Эстер очень долго отнекивалась, несмотря на уговоры, пока Люис не заявил ей:
— Видишь ли ты эту даму, Эстер? Это очень ученый профессор Стокгольмского университета. Если ты хорошо поработаешь, она будет говорить о тебе на своих лекциях. Как? Ты не знаешь, что такое Стокгольм? Да ведь это очень большой город далеко отсюда. Ты можешь гордиться, если о тебе заговорят в Стокгольме.
Нелепая приманка подействовала, и сеанс состоялся в приемной Люиса, увешанной фотографиями загипнотизированных мужчин и женщин, загроможденной столами с колокольчиками, шариками, экранами, странного вида приборами.
До сеанса с Эстер доктор Люис занялся двумя другими «сюжетами». Один из них был юноша, типичный парижский бродяга с веселыми, бесстыжими глазами.
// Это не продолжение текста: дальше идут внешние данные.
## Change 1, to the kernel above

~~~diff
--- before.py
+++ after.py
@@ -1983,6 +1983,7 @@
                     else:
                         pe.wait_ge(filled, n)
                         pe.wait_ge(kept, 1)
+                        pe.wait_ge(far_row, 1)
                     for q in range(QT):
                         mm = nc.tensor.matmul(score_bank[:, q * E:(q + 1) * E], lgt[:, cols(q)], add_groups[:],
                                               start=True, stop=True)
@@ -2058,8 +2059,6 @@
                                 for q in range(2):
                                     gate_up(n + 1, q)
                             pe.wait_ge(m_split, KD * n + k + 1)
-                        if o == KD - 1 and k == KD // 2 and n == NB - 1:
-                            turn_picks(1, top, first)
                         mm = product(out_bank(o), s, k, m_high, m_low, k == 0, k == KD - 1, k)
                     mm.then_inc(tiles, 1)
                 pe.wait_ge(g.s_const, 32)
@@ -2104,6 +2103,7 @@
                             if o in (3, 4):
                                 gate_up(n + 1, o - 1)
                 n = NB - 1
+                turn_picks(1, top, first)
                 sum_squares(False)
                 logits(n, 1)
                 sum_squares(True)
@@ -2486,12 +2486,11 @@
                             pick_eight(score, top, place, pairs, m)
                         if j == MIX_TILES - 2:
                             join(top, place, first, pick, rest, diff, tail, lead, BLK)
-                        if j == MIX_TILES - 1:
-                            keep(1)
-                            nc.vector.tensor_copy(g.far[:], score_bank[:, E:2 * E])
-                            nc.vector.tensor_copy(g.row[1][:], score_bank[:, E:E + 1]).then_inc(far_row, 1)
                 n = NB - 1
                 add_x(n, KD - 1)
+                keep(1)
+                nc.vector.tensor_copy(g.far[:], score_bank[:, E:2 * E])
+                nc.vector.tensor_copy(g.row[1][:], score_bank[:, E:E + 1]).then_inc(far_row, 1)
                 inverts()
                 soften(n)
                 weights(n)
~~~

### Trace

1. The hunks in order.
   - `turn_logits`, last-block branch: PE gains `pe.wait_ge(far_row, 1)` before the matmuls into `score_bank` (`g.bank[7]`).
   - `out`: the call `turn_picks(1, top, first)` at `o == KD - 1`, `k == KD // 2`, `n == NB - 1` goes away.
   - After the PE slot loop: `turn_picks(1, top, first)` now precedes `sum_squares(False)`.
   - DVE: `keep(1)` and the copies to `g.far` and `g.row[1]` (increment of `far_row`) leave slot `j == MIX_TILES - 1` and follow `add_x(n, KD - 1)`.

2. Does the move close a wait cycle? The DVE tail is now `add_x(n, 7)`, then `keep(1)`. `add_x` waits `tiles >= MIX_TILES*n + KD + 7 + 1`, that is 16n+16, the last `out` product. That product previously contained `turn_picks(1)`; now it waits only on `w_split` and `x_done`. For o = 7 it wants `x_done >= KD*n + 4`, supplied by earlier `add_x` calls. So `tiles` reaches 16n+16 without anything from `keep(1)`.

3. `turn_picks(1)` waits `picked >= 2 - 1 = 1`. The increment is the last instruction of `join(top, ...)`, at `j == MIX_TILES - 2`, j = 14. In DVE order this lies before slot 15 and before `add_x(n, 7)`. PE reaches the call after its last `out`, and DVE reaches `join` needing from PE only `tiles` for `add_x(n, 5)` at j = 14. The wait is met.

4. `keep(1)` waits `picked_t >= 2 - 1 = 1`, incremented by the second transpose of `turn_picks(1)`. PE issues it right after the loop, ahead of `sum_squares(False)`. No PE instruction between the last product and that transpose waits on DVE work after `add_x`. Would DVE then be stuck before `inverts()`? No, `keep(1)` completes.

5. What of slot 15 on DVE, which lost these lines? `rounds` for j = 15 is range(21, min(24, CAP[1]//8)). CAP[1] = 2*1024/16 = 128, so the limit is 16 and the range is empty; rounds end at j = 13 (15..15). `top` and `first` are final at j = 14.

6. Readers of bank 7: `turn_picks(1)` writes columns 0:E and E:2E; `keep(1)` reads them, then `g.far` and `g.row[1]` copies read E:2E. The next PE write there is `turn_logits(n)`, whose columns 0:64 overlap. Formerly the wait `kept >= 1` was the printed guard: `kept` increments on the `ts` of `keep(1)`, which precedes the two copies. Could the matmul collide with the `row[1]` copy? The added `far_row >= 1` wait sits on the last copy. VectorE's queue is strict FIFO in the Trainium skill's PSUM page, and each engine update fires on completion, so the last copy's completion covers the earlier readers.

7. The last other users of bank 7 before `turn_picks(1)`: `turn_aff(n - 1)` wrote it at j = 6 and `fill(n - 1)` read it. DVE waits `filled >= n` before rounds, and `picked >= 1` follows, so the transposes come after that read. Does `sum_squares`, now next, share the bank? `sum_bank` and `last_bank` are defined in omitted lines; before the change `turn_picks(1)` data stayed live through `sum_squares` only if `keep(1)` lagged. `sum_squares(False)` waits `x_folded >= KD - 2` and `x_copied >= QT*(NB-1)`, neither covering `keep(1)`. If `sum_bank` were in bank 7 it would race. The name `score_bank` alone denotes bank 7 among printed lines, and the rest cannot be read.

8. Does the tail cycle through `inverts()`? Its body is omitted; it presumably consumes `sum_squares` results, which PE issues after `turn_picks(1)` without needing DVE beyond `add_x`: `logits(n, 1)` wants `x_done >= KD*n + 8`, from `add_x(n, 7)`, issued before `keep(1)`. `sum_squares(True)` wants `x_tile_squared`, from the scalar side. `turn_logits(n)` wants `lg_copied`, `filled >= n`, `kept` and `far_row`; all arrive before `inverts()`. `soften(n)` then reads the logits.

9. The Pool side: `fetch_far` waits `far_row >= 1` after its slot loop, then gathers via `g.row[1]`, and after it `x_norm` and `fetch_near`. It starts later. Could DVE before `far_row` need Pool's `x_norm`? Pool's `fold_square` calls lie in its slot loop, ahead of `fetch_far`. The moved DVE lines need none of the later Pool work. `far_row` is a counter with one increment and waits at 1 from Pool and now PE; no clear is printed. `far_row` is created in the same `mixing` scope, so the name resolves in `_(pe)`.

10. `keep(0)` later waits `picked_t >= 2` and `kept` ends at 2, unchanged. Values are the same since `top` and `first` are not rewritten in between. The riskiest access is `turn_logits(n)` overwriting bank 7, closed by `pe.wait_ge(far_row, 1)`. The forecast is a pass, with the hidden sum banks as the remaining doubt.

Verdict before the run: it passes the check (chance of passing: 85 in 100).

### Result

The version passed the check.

— Он уже третий год у нас, — объяснял Люис. — Как будто здоров, но как только его выпишут из больницы, с ним начинаются припадки эпилепсии, и дня через два полицейские приводят его к нам. Работать он не хочет. Я решил воспитывать его гипнотическими внушениями. Это требует времени, а глупое начальство мешает. Очень трудно делать добро во Франции, сударыня!
«Сюжет» стоял якобы в гипнотическом сие, неподвижный, как каменный идол. Но Софье Васильевне сдавалось, что это бродяга, плут, который решил не покидать больницу с ее даровым коштом.
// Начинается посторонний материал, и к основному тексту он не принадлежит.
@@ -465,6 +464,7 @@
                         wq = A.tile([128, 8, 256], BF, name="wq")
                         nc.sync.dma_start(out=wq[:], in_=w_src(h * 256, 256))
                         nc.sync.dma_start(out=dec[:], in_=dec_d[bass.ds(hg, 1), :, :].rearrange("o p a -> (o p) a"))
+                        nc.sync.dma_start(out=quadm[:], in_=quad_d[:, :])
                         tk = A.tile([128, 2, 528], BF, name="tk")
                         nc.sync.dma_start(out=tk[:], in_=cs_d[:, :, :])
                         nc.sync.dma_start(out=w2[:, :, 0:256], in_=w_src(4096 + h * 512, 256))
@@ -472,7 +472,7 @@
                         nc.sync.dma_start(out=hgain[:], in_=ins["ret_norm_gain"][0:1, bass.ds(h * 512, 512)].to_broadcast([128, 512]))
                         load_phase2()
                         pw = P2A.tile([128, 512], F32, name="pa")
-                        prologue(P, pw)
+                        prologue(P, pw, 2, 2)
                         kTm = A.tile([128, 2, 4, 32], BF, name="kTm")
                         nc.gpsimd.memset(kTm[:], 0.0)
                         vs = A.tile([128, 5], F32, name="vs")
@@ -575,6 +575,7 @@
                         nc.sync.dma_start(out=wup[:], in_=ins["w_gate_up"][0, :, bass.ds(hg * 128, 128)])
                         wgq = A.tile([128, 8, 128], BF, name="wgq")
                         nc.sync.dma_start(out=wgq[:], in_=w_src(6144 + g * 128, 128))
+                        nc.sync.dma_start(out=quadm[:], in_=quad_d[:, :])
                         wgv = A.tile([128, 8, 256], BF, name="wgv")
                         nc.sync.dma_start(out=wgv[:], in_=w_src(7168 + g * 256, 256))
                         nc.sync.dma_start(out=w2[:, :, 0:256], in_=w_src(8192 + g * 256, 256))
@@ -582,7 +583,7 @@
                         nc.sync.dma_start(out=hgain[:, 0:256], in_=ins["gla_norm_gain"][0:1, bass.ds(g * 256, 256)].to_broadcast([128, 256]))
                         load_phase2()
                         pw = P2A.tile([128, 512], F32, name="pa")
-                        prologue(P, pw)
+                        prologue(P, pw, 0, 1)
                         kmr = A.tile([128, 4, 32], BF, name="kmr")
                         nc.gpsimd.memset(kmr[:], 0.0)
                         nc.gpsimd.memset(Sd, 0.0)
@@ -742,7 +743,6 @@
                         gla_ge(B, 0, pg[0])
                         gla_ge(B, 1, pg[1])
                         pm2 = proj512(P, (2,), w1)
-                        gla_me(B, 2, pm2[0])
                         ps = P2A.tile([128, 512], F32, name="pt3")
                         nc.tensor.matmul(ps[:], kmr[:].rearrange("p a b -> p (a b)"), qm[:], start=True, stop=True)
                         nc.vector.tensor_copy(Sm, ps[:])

«Превосходный актер!» — заключила Ковалевская про себя.
Пока длился сеанс, Эстер с гримасой недовольства ревниво следила за юношей, видно, ею овладела такая же зависть, «какую должна испытывать примадонна, когда первому тенору начинают аплодировать уже с первого акта, прежде чем она выступила на сцену».
Да и последующее ее поведение во время гипноза все более склоняло русскую ученую к выводу, что Эстер и юноша артистически дурачат доверчивого Люиса.
— Довольны ли вы тем, что видели? — спросил Люис гостью.
— Мне кажется, — решилась намекнуть Софья Васильевна, — что эти опыты следовало бы производить под более строгим контролем, то есть обставить их так, чтобы пациентка не могла знать, что ей преподносят…
— Да как же ей знать, если она спит! — нетерпеливо воскликнул Люис, и Ковалевской ничего иного не оставалось делать, как поблагодарить.
— Приходите завтра, я представлю вам еще один интересный «сюжет», одну русскую даму! — пригласил Люис.
Сопровождавший гостей врач рассказал Ковалевской и Жаклару историю русской пациентки. Лет пятнадцать назад она приехала с небольшими деньгами в Париж учиться медицине. Училась бестолково, влюбилась в француза, чистейшего завсегдатая бульваров. Пожили они вместе, пока не спустили ее состояние, а затем муж ушел. Но она привязалась к ненавидевшему ее человеку, с ожесточением и упорством преследовала его, сделалась притчей во языцех в Латинском квартале. С нервным заболеванием она попала в другую больницу для бедных — «Сальпетриер». Знаменитый Шарко нашел ее болезнь интересной и стал проводить над ней гипнотические эксперименты. Гипнотизм входил в моду, пациентка оказалась восприимчивой.